Several other women from Echo are also collecting items from Echo’s past for the upcoming anniversary. Lynn Kuehn, Alice Dahl and a handful of others have been gathering information on the history of the city of Echo.
Beginning with the year it was established, 1892, to present day Echo, the women found out some interesting facts some of which they shared and will be publishing in a book for sale at the event and possibly as early as next week.
The story goes that naming the village of Echo was a problem. The town fathers sent in names, like Prairie Rose and others, but the name kept coming back, like an echo, as already been taken.
Another theory was that when the train whistle blew, it echoed off the surrounding hills in a mournful way.
“We went through the old Echo papers at SMSU (Southwest Minnesota State University) to verify as much as we could,” Kuehn said. “We took pictures of the articles (instead of writing notes). Digital cameras are so advanced, the pictures turned out well.”
Speaking of pictures, Dahl said that the women included more photos than in the previous history book.
“We have all of the town mayors’ pictures except one,” Dahl said. “We read all the newspapers since 1895, except occasionally one that was missing.”
Kuehn said she learned a lot about her own grandfather and the experiences he had.
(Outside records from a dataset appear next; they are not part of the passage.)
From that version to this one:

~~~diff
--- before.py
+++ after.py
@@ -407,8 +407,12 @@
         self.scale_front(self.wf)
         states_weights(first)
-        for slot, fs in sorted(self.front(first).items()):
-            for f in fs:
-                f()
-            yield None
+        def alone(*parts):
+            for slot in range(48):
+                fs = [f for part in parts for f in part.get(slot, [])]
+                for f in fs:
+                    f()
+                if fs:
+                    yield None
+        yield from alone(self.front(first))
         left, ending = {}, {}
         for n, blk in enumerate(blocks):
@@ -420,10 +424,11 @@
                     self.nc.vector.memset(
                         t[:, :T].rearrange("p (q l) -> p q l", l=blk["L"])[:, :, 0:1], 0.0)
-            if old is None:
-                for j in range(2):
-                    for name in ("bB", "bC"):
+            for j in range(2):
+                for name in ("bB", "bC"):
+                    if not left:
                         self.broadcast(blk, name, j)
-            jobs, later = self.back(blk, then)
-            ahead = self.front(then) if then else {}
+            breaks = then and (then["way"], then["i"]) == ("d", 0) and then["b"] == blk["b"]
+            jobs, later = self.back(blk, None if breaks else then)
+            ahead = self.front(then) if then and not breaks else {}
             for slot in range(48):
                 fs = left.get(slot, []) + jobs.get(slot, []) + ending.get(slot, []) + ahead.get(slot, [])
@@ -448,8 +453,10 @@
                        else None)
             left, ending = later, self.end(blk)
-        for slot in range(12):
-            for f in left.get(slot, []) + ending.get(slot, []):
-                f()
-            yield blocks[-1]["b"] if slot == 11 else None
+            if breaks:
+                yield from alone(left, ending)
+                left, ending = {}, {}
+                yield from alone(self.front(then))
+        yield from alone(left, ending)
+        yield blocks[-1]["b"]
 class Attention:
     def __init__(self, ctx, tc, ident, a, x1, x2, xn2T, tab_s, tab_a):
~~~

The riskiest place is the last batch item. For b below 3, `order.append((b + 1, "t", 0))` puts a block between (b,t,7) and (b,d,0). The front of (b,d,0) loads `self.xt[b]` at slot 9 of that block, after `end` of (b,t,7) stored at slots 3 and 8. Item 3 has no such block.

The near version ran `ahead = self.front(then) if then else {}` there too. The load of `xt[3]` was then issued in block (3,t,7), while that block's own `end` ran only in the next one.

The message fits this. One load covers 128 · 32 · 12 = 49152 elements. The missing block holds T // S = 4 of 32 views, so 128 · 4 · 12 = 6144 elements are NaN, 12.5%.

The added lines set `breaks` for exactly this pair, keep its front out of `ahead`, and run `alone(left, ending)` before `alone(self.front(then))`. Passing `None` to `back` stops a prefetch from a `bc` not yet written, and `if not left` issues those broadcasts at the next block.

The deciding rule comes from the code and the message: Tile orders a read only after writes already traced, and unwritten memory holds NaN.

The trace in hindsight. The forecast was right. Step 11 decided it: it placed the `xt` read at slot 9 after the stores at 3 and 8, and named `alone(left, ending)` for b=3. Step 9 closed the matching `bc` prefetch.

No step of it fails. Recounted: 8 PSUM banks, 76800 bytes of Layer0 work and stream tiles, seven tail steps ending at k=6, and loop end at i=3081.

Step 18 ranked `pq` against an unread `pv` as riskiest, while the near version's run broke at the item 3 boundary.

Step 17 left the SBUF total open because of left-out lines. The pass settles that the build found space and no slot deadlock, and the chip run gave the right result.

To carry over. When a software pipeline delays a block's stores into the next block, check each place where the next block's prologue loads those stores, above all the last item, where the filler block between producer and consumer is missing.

Her grandfather was George B. Hughes, the editor of the town newspaper for 50 years beginning in 1905.
She also noted feeling like she was a snoop, looking into people’s pasts, such as wedding announcements for people whose spouses have since died and the living person went on to marry someone else.
“They also wrote a lot about residents buying new cars back then,” Kuehn said. “Echo was a booming hub back in its day.”
“We tried to expand the war era in the book,” Dahl said. “Letters home from World War I and II soldiers. And, the entertainment section, too, with local authors and musicians.”
Kuehn added that there was a family of missionaries who were executed during WWII, and a WWII veteran who came back to Echo to live out his life in a wheelchair.
Kurtz could remember when he was 8 years old and playing cards with WWII veterans at one of the pool halls in town. He also learned to shoot pool at about that age, saying that he never had to pay for the games like the adults did. They just needed a fourth or an opponent.
Then they discussed a little more recent years and the stores and cafes along main street, now named Second Avenue. It was easy for them to sit back and reminisce about the years they lived in town.
Something else that not many people remember about Echo is that the school mascot wasn’t always the Rockets. In 1947, without any fanfare or hoopla, the mascot quietly changed from the Black Raiders to the Echo Rockets, Dahl and Kuehn said. Since then, there has never been an explanation.
The women also mentioned a monumental fire that took four buildings on the north side of main street in 1912.
“They worked hard to save the hardware store on the corner of Second Avenue (main street) and 4th Street,” Kuehn said. That wasn’t the only fire that nearly destroyed the Village of Echo back in the day.
And, it all started with the village that sprouted on the south side of the hill heading to Vesta, in the valley near a large lake that has long since been drained.
The town was transplanted to its current location when the post master back then heard about the train going through further north and moved the post office to be near the depot.
These and many more memories are shared in the new 125th anniversary book the Echo women compiled.